Records from a collection
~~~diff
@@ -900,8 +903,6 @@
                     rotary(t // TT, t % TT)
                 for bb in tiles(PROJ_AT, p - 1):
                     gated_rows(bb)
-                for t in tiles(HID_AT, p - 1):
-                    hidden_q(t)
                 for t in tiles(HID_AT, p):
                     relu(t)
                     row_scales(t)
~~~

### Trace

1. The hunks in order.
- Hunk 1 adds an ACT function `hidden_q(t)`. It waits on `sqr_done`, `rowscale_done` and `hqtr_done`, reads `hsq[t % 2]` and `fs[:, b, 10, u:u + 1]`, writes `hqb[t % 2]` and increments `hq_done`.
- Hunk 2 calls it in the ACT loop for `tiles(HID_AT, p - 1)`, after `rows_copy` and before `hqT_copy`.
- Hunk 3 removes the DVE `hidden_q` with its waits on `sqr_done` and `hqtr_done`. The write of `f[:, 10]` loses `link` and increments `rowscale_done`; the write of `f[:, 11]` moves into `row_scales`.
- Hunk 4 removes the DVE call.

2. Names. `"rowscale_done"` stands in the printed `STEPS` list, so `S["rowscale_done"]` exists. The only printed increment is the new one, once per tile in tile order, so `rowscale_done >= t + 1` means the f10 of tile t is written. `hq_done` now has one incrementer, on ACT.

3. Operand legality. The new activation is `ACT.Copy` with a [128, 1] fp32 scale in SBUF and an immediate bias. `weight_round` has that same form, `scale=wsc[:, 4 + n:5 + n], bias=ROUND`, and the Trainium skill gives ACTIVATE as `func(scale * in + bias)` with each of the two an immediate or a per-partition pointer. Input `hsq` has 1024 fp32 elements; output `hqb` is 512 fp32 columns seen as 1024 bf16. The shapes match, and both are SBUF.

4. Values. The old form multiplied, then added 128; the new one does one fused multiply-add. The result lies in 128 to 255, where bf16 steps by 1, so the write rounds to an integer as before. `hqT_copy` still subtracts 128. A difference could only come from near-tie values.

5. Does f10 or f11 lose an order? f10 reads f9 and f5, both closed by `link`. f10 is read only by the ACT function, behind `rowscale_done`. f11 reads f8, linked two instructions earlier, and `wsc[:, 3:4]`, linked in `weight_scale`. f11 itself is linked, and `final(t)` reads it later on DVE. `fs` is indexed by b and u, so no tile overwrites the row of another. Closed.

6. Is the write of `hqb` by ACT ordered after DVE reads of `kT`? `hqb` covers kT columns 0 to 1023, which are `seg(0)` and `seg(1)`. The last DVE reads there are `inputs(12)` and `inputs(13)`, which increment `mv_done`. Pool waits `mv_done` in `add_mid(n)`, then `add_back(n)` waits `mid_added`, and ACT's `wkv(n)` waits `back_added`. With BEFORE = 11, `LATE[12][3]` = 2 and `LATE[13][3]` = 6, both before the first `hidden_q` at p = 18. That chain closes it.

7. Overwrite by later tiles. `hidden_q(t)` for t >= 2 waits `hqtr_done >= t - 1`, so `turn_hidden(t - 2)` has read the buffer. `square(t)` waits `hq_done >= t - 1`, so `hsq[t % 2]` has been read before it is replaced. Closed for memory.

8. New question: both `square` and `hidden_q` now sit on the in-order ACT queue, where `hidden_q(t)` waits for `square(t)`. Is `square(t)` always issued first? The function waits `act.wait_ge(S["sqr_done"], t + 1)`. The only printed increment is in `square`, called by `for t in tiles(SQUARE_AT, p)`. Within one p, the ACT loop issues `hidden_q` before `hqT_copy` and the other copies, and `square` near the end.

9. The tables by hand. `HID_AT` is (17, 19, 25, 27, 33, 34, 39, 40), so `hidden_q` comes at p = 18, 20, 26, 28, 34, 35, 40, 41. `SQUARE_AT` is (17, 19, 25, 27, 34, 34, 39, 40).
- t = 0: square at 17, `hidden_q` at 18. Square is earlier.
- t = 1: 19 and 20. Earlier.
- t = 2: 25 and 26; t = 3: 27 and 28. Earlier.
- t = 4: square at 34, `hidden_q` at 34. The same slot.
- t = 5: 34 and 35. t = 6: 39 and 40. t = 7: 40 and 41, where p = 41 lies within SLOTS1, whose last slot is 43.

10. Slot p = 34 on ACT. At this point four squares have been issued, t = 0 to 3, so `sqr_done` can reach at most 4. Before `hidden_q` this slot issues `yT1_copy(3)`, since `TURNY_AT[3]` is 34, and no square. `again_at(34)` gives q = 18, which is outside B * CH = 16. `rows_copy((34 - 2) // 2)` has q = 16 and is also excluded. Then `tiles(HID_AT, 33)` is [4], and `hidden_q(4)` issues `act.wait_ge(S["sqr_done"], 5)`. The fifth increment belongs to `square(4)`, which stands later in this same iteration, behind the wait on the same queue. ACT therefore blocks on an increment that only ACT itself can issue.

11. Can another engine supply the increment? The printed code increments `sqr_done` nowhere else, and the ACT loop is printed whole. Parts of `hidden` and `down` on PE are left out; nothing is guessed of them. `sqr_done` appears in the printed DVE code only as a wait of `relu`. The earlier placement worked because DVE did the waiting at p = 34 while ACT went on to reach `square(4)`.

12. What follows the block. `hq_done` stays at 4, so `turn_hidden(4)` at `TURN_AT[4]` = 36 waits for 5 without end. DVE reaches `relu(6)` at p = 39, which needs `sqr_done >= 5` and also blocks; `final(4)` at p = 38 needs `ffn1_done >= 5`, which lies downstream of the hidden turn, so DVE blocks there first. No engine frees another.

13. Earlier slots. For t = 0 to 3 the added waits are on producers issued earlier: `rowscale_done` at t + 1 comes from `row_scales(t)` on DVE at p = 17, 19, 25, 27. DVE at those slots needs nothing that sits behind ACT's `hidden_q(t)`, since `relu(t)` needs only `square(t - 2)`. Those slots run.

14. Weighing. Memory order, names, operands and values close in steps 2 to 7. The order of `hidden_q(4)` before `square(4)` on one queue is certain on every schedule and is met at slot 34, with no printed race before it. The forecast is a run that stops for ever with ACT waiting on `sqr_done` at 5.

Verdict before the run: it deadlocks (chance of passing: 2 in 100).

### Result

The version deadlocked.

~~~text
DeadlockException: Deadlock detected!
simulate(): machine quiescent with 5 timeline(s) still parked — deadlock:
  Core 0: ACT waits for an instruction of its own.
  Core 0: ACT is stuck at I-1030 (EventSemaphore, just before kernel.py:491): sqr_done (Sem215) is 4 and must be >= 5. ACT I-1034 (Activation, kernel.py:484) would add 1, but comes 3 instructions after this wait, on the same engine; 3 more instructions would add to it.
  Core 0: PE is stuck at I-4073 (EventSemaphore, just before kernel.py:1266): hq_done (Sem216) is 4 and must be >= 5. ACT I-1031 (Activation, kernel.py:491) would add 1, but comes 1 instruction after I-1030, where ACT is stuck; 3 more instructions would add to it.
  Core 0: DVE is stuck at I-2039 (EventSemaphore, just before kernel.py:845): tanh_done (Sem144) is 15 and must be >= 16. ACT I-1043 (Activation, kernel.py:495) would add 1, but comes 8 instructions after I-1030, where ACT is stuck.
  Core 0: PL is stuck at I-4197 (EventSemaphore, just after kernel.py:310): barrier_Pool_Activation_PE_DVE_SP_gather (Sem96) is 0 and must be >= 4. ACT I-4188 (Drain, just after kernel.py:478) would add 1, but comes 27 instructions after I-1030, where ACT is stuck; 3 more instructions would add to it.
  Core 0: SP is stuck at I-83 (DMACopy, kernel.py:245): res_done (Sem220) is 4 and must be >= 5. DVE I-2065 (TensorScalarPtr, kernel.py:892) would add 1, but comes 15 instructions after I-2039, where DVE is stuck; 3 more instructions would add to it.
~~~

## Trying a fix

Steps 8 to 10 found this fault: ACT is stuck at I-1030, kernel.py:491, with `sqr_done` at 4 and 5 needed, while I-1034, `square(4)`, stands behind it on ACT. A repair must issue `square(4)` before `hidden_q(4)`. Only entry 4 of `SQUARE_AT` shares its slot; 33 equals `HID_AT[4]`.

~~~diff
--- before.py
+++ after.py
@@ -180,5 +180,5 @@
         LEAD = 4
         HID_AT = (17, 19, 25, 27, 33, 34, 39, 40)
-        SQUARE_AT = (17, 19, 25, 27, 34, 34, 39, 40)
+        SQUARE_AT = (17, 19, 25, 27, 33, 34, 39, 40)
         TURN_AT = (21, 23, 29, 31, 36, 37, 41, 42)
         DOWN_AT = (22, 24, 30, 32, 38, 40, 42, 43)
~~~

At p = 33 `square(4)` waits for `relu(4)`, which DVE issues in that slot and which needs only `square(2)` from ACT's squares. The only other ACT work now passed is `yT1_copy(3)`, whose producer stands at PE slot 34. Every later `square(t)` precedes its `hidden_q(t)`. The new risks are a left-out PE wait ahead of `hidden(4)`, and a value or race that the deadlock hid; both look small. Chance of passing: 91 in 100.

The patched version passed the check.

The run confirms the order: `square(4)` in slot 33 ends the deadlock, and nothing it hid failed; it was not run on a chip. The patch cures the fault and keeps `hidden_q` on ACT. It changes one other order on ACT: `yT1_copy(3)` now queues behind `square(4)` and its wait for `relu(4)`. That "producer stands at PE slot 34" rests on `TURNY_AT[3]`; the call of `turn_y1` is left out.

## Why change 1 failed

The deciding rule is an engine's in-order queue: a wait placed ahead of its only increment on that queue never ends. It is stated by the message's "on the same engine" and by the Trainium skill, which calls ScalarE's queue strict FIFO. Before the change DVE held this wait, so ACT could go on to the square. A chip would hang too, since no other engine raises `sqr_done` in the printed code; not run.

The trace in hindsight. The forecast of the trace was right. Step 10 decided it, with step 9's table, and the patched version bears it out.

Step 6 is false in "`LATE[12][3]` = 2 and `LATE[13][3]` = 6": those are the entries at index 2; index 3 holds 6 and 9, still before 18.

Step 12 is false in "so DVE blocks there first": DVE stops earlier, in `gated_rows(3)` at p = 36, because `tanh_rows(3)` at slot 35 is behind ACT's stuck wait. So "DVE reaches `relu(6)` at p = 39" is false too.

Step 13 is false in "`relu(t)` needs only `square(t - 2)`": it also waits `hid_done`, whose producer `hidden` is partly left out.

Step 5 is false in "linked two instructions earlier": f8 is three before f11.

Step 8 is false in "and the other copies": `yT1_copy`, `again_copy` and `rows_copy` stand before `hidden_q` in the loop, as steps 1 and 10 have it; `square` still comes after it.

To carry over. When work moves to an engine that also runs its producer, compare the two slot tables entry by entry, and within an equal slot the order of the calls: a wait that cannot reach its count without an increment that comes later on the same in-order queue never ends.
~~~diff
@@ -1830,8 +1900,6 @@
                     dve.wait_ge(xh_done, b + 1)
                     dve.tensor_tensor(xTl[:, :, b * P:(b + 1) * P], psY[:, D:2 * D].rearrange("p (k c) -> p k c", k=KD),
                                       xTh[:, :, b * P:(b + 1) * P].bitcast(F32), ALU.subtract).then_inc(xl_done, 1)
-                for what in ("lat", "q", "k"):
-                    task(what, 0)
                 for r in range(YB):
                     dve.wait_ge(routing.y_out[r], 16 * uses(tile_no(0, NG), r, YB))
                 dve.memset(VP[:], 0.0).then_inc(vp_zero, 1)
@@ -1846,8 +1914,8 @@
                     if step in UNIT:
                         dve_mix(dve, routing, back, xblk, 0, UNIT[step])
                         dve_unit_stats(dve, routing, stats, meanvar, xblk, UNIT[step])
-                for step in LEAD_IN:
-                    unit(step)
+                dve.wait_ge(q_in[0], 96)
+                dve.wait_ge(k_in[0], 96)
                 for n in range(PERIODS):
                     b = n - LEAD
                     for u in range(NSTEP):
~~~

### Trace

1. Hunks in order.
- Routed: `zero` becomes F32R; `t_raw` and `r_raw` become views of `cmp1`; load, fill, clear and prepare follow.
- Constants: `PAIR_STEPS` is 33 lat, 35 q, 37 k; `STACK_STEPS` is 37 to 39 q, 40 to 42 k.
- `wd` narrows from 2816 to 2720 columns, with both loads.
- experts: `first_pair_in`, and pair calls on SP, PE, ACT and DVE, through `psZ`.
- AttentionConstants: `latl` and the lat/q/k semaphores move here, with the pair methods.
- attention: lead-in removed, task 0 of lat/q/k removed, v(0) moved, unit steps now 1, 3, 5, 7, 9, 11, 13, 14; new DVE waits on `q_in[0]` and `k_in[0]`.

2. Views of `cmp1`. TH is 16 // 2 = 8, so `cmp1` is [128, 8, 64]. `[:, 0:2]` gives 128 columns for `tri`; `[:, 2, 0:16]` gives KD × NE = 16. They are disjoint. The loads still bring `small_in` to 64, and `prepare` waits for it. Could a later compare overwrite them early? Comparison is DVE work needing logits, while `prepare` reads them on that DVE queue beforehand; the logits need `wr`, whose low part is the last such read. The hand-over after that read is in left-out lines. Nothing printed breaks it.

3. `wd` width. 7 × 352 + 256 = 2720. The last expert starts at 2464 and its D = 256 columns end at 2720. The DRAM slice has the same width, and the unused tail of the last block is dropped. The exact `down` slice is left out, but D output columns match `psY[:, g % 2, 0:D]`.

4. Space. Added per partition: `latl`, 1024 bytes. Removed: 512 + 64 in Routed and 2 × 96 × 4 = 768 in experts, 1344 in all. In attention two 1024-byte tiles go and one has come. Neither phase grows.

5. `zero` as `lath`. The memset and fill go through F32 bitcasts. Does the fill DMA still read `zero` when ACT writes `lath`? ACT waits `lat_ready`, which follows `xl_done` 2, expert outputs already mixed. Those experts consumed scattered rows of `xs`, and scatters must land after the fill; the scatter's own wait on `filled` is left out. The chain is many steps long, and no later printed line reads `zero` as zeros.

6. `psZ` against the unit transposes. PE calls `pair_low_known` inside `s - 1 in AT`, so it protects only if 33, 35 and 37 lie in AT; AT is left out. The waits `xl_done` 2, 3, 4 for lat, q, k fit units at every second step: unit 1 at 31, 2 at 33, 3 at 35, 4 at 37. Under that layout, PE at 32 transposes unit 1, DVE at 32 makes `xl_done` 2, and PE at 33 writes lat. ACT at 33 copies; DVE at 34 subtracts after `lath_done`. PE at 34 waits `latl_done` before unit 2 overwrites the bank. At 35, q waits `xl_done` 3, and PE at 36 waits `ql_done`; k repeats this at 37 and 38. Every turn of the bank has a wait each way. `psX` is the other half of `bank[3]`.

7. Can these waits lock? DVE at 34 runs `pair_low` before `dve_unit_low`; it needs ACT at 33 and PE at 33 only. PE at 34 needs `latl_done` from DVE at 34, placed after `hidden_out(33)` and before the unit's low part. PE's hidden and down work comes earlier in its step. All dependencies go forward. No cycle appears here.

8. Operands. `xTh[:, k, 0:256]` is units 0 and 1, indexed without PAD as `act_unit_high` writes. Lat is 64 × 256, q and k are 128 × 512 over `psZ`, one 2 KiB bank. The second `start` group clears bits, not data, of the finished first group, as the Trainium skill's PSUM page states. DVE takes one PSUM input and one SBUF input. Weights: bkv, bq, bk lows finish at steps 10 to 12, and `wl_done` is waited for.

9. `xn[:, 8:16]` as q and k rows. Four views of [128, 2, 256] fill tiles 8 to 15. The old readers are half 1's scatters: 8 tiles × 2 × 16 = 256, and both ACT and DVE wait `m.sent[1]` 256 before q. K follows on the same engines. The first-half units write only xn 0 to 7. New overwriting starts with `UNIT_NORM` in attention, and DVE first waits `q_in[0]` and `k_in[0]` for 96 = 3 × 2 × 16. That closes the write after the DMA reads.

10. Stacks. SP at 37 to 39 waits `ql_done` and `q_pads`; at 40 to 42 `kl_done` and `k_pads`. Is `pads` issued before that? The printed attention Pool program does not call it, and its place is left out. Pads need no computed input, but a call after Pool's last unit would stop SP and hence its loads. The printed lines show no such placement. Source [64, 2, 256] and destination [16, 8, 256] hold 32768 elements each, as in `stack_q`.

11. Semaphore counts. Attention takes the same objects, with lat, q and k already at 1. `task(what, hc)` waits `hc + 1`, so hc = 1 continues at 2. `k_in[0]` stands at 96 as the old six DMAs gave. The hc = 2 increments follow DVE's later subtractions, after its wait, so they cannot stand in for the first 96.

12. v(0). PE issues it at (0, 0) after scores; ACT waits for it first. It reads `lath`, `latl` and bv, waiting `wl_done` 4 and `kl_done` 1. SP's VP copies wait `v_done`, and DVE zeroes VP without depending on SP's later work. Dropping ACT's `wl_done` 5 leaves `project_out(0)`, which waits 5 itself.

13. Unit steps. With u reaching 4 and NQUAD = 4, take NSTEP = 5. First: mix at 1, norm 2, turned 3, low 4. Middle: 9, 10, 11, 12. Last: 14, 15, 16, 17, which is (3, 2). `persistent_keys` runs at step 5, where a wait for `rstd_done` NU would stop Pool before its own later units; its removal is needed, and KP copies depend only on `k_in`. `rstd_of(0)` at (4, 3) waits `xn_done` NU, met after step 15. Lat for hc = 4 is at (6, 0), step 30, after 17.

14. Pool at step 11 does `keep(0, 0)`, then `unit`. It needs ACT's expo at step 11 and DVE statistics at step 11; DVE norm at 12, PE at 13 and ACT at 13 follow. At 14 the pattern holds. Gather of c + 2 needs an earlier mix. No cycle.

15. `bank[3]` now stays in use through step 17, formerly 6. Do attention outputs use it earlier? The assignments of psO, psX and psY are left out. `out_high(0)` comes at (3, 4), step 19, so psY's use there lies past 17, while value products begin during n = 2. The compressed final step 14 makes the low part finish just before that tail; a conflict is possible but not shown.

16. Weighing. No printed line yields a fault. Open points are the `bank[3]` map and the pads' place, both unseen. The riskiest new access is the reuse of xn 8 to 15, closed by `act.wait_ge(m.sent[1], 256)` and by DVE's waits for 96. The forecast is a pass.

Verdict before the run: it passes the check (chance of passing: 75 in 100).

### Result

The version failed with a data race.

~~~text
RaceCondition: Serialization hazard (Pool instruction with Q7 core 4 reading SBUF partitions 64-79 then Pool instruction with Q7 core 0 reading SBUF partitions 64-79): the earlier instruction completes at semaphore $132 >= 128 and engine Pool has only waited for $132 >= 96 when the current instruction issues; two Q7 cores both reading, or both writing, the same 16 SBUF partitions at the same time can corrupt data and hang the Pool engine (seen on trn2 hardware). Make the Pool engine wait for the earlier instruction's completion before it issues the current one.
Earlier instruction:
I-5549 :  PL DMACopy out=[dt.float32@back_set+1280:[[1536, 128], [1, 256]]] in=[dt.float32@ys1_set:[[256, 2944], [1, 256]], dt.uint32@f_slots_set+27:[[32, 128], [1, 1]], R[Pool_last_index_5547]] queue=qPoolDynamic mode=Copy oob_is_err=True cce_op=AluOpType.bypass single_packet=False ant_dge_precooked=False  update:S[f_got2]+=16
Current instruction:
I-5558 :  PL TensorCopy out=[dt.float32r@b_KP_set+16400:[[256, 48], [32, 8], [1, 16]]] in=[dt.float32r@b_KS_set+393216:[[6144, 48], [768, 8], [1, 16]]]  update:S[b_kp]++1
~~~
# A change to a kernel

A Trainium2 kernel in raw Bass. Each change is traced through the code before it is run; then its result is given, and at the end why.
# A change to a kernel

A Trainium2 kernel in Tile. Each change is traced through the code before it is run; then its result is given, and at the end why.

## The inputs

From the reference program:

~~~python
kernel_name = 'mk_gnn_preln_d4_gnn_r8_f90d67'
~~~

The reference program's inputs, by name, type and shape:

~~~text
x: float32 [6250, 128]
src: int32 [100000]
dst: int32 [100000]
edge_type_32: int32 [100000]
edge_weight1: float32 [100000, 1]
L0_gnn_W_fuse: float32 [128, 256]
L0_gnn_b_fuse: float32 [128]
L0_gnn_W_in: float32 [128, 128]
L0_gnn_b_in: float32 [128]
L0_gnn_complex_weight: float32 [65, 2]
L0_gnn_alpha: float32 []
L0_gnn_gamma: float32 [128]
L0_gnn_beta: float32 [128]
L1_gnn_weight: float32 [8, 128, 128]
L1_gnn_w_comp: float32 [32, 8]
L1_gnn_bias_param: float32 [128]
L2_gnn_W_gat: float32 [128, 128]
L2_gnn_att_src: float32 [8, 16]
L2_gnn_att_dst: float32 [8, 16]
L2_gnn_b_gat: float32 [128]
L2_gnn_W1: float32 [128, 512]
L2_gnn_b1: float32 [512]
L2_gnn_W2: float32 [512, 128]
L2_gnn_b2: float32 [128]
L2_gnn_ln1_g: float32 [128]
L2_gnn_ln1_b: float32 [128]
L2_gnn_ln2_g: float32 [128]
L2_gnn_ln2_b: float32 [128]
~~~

TASK TO COMPLETE: Only the lines above from the line containing "- t = 1: 19 and 20. Earlier." through the line containing "- t = 5: 34 and" should be retyped, exactly and with both ends included.

ANSWER BOX:
- t = 1: 19 and 20. Earlier.
- t = 2: 25 and 26; t = 3: 27 and 28. Earlier.
- t = 4: square at 34, `hidden_q` at 34. The same slot.
- t = 5: 34 and 35. t = 6: 39 and 40. t = 7: 40 and 41, where p = 41 lies within SLOTS1, whose last slot is 43.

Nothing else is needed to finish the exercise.